→ **What you have to do**: Search the entries below for the line containing "Result: the version was refused by the build."; from there to the end, return every line exactly and add nothing.

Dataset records
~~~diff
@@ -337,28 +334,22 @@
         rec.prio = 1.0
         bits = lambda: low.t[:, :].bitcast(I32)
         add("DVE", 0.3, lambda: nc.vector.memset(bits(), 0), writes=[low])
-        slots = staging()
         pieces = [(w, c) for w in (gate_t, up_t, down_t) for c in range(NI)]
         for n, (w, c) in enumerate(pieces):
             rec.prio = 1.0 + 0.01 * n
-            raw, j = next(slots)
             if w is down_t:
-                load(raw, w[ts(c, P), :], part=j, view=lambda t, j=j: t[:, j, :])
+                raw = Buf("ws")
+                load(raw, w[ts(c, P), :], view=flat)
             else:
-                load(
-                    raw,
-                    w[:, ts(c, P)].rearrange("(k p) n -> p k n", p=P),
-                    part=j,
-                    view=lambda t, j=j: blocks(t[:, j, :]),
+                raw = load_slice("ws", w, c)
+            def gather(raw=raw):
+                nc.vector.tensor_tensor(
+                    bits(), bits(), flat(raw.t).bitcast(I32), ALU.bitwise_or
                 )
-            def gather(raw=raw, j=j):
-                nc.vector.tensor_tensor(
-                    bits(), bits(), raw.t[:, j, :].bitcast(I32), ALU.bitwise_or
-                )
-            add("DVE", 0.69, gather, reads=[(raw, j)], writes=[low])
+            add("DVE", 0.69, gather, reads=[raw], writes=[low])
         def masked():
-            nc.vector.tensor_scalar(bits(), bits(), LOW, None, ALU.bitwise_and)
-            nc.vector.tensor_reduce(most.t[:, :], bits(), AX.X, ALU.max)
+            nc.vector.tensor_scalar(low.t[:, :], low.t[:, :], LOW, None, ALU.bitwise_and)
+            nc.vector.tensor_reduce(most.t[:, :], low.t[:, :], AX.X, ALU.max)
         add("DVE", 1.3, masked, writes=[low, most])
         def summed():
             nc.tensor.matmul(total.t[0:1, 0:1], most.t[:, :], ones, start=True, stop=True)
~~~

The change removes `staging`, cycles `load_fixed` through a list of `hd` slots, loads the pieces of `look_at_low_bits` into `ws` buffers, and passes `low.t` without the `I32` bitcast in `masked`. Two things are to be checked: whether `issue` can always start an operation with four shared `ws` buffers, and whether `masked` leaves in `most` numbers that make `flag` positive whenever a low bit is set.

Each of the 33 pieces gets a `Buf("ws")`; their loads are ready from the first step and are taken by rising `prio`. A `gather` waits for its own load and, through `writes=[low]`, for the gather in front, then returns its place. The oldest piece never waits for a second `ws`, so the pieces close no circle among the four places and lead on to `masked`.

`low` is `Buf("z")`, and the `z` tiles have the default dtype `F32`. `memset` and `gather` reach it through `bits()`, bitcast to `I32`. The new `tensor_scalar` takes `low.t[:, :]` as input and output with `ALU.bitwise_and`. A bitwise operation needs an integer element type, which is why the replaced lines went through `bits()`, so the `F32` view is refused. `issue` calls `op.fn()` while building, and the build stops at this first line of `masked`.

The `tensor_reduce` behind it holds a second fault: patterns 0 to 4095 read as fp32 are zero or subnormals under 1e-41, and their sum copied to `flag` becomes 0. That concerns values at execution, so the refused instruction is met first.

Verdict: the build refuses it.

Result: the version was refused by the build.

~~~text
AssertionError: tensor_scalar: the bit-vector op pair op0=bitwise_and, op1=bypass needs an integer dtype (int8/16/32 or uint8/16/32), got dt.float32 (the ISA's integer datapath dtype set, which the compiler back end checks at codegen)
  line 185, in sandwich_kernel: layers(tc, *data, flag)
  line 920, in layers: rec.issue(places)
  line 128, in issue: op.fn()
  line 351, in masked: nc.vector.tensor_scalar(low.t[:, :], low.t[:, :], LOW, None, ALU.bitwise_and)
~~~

→ **Output of the task**:
Result: the version was refused by the build.

~~~text
AssertionError: tensor_scalar: the bit-vector op pair op0=bitwise_and, op1=bypass needs an integer dtype (int8/16/32 or uint8/16/32), got dt.float32 (the ISA's integer datapath dtype set, which the compiler back end checks at codegen)
  line 185, in sandwich_kernel: layers(tc, *data, flag)
  line 920, in layers: rec.issue(places)
  line 128, in issue: op.fn()
  line 351, in masked: nc.vector.tensor_scalar(low.t[:, :], low.t[:, :], LOW, None, ALU.bitwise_and)
~~~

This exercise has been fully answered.